Product Context
Design the deployment architecture for machine learning models that personalize next-best actions inside Voya Learn, Voya Retire, and related participant digital experiences. The system should decide which educational content, retirement guidance prompts, and plan recommendations to surface to each user session.
Scale
| Signal | Value |
|---|
| Registered users across participant surfaces | 9M |
| DAU | 1.2M |
| Peak recommendation QPS | 18K |
| Eligible content + offers catalog | 2.5M items |
| New/updated items per day | 40K |
| Per-request latency budget (p99) | 180ms |
| Training events per day | 220M impressions/clicks/conversions |
Task
You are the AI Architect responsible for choosing the tools and technologies used to deploy these models in production.
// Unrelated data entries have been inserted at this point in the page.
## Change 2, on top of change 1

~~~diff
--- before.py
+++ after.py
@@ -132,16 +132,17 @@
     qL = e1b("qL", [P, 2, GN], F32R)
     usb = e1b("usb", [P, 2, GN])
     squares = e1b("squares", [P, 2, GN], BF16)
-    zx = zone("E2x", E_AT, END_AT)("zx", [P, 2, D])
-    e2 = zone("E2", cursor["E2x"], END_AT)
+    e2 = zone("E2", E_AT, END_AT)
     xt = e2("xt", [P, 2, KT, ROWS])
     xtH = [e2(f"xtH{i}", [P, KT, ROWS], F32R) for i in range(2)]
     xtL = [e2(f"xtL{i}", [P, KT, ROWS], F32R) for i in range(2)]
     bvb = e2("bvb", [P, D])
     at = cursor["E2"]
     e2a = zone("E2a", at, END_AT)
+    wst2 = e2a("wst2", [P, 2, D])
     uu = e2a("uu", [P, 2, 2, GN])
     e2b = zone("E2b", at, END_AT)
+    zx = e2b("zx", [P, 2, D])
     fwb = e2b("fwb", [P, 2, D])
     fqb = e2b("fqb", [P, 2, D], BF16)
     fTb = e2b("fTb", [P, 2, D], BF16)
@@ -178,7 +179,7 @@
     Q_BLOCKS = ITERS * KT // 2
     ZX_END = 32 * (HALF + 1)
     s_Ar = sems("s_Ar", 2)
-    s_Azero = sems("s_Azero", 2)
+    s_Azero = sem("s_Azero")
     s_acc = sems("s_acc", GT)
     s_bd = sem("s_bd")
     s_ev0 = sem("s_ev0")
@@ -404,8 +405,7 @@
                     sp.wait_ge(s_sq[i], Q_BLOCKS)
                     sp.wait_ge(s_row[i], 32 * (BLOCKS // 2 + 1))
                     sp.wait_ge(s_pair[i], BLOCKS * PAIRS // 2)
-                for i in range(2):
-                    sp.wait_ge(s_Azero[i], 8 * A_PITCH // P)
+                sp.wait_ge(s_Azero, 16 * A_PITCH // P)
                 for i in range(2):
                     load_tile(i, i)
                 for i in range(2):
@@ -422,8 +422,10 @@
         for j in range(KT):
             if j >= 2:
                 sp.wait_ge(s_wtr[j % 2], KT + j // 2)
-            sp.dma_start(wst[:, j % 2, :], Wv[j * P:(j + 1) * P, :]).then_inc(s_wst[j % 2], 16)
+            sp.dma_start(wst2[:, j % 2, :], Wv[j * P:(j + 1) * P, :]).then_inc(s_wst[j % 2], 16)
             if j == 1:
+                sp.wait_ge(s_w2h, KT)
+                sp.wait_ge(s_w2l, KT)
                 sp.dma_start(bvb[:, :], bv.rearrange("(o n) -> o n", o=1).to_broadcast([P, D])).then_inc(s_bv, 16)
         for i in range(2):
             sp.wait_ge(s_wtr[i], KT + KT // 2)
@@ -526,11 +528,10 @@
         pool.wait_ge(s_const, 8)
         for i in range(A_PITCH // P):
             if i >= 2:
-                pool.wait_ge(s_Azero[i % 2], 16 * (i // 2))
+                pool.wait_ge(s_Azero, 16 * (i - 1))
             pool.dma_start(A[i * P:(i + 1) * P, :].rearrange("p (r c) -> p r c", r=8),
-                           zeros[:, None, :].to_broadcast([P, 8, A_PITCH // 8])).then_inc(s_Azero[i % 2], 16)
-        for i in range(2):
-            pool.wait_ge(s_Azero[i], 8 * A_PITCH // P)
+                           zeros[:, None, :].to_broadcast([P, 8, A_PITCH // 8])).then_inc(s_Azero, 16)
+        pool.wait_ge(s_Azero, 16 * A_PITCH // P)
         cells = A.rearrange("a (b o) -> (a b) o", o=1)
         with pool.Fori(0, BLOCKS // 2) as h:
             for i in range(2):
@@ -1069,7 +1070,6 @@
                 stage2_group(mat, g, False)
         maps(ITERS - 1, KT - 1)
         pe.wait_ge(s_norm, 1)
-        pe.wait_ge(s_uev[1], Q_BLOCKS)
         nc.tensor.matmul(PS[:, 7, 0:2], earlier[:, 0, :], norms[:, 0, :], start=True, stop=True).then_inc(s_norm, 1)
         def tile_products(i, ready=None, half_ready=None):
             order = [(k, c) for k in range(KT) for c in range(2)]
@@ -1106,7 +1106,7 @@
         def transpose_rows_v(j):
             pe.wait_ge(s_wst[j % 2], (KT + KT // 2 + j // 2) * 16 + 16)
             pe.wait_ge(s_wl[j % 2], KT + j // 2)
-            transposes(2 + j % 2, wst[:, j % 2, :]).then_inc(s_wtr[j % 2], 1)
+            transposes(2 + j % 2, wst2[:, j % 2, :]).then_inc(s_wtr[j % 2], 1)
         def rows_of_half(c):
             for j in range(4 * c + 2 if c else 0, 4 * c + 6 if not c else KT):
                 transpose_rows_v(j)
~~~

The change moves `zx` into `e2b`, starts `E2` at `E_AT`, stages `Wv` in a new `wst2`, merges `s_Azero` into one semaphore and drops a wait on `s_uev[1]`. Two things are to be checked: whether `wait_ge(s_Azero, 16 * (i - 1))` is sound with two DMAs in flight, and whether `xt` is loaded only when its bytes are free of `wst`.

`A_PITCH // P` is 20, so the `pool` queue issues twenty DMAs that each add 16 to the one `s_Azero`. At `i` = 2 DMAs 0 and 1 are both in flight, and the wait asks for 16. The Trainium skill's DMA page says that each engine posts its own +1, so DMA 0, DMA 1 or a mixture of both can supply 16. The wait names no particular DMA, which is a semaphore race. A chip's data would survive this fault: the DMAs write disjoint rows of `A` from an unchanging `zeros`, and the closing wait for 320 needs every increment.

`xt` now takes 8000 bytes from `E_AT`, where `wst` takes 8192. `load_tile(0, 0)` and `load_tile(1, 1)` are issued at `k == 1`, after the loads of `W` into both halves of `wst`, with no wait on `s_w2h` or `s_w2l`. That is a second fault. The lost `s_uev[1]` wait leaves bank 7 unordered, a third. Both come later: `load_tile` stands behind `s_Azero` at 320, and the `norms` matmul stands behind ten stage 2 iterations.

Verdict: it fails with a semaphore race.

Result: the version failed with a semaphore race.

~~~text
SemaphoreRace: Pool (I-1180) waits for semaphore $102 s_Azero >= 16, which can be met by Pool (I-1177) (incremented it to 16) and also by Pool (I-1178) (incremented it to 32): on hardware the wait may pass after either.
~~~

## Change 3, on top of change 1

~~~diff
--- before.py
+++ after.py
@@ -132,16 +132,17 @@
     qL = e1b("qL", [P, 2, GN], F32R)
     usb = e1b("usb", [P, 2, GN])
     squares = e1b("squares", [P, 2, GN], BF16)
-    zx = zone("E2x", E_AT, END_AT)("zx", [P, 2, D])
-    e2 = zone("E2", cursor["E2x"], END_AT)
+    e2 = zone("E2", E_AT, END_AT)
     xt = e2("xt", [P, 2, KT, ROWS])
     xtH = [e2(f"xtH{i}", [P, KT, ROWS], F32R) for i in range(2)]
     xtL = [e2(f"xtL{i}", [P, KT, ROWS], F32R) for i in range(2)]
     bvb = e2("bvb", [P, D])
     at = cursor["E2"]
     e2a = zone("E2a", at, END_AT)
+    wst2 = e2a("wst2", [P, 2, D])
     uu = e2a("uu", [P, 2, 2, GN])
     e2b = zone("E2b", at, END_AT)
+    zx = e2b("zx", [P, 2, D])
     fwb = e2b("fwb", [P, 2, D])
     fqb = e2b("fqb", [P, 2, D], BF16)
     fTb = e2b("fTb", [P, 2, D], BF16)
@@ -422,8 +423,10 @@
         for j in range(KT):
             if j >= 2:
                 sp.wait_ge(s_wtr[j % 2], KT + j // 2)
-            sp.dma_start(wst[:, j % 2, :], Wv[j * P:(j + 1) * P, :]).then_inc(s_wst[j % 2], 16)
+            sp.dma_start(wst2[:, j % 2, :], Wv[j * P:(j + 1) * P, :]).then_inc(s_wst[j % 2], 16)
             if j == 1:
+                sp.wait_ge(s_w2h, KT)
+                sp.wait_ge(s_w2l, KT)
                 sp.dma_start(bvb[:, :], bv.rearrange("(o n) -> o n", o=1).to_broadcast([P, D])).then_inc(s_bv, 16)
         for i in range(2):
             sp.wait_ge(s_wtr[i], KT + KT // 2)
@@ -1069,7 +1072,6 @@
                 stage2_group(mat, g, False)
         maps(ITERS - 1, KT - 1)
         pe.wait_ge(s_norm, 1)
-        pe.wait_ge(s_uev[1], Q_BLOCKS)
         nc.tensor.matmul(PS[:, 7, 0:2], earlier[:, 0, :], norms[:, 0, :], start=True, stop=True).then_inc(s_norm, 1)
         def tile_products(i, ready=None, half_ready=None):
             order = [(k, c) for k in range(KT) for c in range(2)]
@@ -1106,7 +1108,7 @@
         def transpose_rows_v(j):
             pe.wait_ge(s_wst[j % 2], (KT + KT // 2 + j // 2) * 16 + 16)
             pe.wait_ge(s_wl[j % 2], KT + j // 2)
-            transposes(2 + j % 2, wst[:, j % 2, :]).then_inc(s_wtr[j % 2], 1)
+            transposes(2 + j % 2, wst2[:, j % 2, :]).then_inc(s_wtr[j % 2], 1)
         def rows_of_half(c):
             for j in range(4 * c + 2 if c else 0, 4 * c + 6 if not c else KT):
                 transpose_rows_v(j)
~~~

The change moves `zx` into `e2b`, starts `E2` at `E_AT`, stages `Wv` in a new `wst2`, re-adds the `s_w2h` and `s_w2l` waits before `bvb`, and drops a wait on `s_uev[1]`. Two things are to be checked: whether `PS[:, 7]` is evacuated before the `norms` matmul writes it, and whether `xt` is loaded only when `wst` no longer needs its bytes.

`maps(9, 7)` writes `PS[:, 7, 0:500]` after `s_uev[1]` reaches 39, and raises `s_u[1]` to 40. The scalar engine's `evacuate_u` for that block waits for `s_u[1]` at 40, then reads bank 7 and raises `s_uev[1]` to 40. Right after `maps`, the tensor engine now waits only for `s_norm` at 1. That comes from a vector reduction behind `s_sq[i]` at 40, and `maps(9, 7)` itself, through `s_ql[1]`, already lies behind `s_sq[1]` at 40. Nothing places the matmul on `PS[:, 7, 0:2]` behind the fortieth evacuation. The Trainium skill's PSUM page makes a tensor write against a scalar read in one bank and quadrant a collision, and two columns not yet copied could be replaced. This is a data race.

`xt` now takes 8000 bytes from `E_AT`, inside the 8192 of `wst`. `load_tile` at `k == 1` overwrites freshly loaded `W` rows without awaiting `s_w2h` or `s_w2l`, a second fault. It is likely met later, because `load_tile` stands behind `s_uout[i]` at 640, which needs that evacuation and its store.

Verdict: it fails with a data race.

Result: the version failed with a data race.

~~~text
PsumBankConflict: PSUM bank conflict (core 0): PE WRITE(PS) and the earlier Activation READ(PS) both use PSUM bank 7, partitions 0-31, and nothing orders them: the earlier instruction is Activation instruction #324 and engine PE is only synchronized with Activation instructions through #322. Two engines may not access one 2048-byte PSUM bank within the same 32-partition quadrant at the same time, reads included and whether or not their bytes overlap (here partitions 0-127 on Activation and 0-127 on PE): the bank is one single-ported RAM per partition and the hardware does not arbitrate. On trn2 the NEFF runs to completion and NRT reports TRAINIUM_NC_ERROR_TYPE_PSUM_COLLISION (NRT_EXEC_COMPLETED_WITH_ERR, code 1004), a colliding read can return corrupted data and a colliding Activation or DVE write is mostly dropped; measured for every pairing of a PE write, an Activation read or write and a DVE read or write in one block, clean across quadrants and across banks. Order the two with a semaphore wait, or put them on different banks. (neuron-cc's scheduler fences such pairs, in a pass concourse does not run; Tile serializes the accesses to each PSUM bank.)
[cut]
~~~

Rather than listing favorite tools, design the end-to-end ML serving system and explain where specific technologies fit.
- Clarify the product, ML, and compliance requirements for personalized recommendations in Voya participant channels.
- Propose a multi-stage architecture for online serving, including candidate retrieval, ranking, and re-ranking or policy layers.
- Choose the deployment stack for training, model registry, feature storage, real-time inference, and batch scoring, and justify why each technology fits Voya's constraints.
- Define how you would handle model rollout, rollback, offline evaluation, online experimentation, and monitoring.
- Identify key failure modes such as feature drift, training-serving skew, stale features, and service degradation, and explain mitigations.
Constraints
- Recommendations may use behavioral, account, and plan-level features, but must respect financial-services privacy, auditability, and access controls.
- Some features are near-real-time (recent clicks, contribution changes), while others refresh daily (account balances, plan metadata).
- The system must support both online low-latency inference and overnight batch scoring for outbound campaigns.
- Cost matters: GPU usage should be limited to stages where it materially improves business value.
- The design should be resilient enough for participant-facing traffic with 99.95% availability and clear fallback behavior.